Now go to the PSSM directory. First check what is the content of the file A0201.single_lig by typing

cat A0201.single_lig

Next, run the pep2mat program on the file A0201.single_lig

pep2mat A0201.single_lig

Look at the output. How does the out compare to the BLOSUM62 scoring matrix? That is, the first line in the PSSSM matrix should correspond to the BLOSUM scoring matrix line for the amino acids in the first position in the peptide from the A0201.single_lig file.

Next, make a PSSM based on the peptide data in the file A0201.small_lig without sequence weighting and pseudo counts

pep2mat -b 0 A0201.small_lig > A0201.mat_b0_small_lig

Look at the output. Can you understand why the matrix has so many zero values?

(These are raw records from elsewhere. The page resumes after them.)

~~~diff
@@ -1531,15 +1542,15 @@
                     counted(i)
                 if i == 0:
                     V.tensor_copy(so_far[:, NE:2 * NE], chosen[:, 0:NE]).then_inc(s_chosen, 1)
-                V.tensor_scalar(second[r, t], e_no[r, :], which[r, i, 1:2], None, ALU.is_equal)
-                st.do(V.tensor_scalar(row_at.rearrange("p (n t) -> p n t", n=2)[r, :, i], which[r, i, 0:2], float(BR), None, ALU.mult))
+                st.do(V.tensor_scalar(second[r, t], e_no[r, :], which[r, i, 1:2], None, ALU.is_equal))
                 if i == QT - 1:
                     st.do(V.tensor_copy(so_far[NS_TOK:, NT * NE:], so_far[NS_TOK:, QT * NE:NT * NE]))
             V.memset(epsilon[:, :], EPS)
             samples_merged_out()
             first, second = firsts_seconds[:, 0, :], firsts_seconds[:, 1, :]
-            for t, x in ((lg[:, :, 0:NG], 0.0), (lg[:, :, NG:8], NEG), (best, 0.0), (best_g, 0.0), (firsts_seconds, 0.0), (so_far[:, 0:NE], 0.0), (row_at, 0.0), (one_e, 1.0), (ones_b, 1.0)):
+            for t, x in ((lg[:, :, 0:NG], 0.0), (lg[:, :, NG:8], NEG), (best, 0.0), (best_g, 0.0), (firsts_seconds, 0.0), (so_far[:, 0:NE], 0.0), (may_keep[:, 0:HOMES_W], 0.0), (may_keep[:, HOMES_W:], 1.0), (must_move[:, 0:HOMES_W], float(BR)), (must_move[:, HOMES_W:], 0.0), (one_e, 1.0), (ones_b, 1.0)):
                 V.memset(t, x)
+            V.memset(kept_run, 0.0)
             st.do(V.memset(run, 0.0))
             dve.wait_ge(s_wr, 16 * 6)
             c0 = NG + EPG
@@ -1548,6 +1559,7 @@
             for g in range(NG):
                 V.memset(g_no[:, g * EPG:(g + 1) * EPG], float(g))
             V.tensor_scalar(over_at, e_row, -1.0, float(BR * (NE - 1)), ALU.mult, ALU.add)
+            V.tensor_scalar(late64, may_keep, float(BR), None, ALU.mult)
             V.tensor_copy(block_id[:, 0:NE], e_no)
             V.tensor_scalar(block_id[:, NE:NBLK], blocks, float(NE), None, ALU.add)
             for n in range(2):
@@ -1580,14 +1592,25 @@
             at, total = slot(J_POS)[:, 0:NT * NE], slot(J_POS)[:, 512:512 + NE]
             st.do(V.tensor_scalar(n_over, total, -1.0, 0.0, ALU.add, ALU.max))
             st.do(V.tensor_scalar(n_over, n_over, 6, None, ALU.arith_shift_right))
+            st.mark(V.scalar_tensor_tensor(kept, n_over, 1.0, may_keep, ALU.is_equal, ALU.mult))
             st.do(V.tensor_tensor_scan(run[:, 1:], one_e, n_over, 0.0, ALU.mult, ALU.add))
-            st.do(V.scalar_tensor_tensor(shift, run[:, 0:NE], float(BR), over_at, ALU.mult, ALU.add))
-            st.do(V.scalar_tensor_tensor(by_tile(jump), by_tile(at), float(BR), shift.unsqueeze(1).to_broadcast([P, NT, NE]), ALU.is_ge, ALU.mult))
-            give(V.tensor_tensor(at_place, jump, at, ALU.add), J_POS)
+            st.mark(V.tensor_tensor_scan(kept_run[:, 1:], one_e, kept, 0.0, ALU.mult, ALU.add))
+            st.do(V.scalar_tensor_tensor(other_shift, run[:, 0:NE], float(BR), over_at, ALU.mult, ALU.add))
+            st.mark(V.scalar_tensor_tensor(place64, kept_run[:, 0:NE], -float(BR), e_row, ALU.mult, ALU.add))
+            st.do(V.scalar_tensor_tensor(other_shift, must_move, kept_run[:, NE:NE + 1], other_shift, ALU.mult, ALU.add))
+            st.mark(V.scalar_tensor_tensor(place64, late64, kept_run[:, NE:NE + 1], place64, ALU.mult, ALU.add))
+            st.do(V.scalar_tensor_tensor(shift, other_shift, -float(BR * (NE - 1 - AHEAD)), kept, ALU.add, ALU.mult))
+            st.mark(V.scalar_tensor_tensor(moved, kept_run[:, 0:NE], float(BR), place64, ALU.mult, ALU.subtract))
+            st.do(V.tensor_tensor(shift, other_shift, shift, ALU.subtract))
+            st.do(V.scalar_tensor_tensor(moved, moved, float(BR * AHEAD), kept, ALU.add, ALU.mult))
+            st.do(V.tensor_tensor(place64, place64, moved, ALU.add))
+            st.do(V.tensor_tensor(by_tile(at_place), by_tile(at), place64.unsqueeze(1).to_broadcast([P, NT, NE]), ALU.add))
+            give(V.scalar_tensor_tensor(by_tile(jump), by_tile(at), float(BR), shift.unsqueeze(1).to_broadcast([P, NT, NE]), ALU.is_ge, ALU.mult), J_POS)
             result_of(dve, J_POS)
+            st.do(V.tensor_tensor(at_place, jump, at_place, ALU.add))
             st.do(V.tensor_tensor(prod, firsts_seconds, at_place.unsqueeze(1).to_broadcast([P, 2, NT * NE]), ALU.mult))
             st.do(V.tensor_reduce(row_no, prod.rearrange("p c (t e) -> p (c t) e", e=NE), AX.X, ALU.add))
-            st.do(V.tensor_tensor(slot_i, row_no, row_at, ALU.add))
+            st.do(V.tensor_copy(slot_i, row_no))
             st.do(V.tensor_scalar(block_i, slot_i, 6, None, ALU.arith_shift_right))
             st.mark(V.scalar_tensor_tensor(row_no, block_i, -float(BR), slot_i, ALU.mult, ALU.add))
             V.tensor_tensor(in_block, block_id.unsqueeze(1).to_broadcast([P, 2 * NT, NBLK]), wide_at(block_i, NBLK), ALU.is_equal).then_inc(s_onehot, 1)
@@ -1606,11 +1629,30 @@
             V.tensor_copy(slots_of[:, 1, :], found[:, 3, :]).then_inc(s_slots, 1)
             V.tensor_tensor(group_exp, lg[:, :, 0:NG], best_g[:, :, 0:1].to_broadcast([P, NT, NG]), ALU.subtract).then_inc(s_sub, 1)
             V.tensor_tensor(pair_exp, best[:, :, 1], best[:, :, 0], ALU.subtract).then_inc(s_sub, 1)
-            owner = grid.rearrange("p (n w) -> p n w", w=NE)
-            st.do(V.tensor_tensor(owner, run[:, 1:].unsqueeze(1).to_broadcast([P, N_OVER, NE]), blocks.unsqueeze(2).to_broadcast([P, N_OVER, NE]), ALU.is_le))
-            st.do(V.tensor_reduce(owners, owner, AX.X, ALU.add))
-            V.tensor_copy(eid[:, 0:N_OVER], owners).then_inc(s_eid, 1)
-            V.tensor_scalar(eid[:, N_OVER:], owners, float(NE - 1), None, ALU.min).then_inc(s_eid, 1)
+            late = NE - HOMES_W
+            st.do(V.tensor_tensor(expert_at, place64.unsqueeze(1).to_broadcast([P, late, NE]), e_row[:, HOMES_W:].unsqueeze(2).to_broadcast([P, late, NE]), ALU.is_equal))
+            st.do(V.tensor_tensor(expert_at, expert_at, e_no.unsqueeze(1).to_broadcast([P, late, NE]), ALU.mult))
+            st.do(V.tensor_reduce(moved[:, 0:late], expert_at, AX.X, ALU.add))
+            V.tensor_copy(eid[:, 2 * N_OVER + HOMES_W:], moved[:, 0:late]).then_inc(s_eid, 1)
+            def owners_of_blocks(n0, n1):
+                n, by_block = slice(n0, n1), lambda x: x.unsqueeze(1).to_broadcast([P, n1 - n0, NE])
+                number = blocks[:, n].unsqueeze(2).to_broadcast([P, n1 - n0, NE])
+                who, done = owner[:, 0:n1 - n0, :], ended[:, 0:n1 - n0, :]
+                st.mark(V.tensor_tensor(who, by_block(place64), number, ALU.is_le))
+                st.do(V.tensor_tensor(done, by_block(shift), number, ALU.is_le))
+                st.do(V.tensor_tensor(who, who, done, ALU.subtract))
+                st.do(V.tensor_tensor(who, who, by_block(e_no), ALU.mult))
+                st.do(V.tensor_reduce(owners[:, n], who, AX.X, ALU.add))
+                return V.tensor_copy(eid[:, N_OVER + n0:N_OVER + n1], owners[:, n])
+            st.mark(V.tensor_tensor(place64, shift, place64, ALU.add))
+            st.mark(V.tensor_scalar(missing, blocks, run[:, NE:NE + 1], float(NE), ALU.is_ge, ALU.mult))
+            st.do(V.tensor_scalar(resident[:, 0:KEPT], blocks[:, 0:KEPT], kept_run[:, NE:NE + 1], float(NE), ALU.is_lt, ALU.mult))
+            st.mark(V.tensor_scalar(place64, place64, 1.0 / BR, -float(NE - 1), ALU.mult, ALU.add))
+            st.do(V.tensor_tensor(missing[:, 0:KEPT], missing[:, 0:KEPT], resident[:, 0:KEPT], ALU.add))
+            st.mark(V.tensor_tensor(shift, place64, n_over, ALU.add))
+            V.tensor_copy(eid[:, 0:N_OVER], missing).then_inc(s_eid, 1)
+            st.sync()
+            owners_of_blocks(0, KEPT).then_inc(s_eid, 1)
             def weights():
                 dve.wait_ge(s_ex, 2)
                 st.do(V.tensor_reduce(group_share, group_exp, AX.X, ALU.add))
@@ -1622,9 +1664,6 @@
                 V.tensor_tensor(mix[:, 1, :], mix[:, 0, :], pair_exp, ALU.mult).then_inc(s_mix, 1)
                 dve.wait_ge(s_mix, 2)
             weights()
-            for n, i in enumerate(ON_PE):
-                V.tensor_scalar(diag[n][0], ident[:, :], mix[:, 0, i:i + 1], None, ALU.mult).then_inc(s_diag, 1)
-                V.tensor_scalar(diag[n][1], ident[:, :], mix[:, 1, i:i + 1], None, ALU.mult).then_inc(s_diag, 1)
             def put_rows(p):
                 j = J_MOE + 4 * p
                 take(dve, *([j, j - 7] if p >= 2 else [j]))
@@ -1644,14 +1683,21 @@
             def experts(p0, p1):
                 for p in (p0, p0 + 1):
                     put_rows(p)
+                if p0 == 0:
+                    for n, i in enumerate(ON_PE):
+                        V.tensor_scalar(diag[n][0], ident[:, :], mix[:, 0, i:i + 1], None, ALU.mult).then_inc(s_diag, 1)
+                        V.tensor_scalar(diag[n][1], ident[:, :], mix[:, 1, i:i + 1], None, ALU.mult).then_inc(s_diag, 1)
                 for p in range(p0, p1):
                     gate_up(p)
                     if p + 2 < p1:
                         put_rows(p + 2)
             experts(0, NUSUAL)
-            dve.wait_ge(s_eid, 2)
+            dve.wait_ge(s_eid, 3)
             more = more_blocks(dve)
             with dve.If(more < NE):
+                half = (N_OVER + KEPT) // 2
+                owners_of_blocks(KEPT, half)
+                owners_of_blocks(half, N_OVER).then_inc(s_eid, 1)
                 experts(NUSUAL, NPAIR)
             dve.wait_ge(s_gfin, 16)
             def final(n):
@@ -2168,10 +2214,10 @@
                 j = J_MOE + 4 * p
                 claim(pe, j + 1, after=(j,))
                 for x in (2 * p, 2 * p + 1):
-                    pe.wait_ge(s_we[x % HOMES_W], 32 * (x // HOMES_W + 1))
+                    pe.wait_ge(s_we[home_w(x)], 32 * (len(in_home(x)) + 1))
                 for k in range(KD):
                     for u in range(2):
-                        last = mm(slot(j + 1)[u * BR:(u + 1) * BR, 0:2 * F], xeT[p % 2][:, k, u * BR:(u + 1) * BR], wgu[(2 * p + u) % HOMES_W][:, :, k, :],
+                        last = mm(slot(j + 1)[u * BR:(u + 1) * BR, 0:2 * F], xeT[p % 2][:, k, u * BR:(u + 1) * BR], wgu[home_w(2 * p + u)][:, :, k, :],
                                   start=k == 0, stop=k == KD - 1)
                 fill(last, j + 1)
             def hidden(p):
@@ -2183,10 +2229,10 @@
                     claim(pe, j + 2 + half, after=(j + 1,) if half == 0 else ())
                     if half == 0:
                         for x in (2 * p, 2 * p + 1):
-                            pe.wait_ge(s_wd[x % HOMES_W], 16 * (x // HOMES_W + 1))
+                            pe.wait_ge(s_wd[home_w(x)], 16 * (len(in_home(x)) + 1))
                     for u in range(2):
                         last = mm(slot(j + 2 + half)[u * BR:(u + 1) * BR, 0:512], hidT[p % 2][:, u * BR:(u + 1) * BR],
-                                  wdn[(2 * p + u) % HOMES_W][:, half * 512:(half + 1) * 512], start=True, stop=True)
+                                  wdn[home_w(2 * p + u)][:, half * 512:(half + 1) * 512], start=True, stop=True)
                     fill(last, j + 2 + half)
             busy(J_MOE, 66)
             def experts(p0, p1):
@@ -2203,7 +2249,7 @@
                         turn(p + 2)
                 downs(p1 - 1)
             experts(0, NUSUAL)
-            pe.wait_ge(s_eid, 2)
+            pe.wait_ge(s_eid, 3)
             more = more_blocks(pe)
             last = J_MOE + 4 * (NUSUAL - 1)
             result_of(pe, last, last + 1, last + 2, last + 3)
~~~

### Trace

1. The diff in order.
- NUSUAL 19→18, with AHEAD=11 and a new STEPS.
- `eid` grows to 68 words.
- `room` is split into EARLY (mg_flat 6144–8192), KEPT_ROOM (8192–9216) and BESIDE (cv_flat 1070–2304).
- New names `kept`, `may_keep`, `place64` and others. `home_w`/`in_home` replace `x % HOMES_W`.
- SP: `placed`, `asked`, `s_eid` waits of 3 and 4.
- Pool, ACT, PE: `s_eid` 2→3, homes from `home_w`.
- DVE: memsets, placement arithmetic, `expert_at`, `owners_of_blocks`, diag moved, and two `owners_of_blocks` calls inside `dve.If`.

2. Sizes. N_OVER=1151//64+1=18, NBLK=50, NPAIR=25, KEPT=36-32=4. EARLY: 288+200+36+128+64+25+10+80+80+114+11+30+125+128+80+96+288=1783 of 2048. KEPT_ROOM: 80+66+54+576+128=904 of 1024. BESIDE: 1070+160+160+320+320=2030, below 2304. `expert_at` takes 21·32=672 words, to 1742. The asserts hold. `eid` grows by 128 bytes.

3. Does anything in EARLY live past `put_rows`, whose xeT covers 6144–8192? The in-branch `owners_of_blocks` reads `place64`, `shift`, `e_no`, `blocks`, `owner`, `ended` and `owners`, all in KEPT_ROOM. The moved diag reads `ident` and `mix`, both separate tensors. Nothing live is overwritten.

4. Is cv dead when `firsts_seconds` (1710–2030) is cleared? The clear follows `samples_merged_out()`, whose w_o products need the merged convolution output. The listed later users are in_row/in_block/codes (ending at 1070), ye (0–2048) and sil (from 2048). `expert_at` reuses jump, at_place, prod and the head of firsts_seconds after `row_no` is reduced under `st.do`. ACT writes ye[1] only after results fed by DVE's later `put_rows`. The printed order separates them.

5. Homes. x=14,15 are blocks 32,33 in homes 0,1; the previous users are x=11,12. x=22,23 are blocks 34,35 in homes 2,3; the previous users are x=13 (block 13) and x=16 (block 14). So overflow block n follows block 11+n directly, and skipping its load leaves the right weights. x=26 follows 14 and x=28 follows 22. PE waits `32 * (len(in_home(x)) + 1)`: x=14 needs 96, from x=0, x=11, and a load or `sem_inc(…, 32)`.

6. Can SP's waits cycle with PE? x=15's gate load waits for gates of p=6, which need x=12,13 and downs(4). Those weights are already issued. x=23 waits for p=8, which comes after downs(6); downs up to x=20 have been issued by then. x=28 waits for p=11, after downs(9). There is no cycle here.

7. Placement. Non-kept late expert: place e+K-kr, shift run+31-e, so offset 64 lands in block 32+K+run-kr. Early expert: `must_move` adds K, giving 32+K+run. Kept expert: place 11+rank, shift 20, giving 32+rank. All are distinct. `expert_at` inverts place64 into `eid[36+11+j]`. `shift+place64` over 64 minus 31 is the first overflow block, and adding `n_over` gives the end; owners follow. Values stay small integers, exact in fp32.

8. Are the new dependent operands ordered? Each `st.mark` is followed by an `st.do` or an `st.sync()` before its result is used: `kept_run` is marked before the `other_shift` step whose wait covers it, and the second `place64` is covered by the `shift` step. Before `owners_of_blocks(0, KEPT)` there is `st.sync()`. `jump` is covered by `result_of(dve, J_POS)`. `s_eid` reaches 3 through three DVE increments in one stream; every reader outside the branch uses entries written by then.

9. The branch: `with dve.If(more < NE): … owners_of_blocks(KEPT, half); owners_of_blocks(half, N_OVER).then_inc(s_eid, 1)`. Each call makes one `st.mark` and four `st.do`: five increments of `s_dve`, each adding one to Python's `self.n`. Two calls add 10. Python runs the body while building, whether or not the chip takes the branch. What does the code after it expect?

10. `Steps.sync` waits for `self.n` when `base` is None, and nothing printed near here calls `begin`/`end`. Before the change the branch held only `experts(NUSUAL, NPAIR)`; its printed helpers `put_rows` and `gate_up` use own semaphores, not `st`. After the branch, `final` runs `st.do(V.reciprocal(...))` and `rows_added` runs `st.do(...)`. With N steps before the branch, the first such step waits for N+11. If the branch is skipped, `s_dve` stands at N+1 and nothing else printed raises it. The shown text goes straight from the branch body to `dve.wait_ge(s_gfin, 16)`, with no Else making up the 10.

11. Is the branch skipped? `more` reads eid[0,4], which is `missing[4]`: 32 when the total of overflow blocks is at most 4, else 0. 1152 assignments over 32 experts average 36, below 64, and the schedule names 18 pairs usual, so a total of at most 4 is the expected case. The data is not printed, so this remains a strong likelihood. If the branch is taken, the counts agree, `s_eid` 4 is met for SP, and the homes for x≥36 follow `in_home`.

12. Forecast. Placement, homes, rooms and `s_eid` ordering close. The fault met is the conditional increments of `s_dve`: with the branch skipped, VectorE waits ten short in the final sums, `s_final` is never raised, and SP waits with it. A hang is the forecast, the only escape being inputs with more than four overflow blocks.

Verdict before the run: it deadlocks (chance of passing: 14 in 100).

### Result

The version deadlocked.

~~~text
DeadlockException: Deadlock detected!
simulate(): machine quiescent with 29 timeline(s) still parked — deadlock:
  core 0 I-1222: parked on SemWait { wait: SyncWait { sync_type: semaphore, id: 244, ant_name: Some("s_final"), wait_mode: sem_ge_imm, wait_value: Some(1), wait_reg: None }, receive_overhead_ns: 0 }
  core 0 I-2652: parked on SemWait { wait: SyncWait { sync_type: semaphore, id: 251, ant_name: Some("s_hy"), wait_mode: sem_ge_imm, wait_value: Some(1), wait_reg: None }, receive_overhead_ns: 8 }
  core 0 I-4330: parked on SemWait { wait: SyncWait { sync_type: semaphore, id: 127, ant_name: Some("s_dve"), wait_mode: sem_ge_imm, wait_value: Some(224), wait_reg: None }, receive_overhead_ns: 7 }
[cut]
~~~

Make a matrix using the pseudo counts with a weight on prior of 50

pep2mat A0201.small_lig > A0201.mat_b50_small_lig

Look at the output. What happened to all the zero values. Can you understand what has happened?


pep2score

Now go back to the src directory and open the file pep2score.c. Spend some time to make sure you understand the structure of the program. Fill in the missing code (XXXXXX), and compile the program

                        
make pep2score

When the compilation is successful copy the program to the binary directory

cp pep2score ../bin/
rehash

Now go to the PSSM directory. You can now test the performance of your code by making a PSSM and evaluating how this matrix can be used to predict the binding affinity for other peptide data. The file A0201.eval contain 1266 such peptide data. The format of the file is

ILYQVPFSV 0.8532
VVMGTLVAL 0.5891
ILDEAYVMA 0.4941
KILSVFFLA 0.8512
HLYQGCQVV 0.5386
where the first column is the peptide sequence and the second column is the binding score normalized so the a value of 1 corresponds to strong binding and a value of 0 corresponds to non-binding.

Now evaluate you matrix from before on the data set by typing

pep2score -mat A0201.mat_b0_small_lig A0201.eval | grep -v "#" | gawk '{print $2,$3}' | xycorr
The xycorr program computes the Pearson's correlation between two columns (here the measured and predicted binding values). A value of 1 indicates the perfect prediction, and a value of 0 a random prediction. What is the predictive performance of the A0201.mat_b0_small_lig matrix?

Repeat the analysis for the matrix made using pseudo counts A0201.mat_b50_small_lig. What is the predictive performance for this matrix?

Make a new matrix now using sequence weighting

pep2mat -sw A0201.small_lig > A0201.mat_small_lig_sw
and test the performance of that matrix using the command from before (with the new PSSM matrix). Does the performance improve?

Finally, you shall make a PSSM from a larger peptide data set

pep2mat -sw A0201.large_lig > A0201.mat_large_lig_sw
and test the performance of that matrix using the command from before (with the new PSSM matrix). What is the predictive performance of that matrix?

If you have more time you can try to modify the pep2score program to allow for position specific weighting to increase the weights of position 2 and 9 in the scoring matrix.


You can see the output from the calcutations in

A0201.single_lig_mat
A0201.mat_b0_small.lig
A0201.mat_b50_small.lig
A0201.mat_small.lig_sw
A0201.mat_large.lig_sw
A0201.eval scored against A0201.mat_large.lig_sw

Now you are done. Remember to upload both the pep2mat.c and the pep2score.c programs via CampusNet.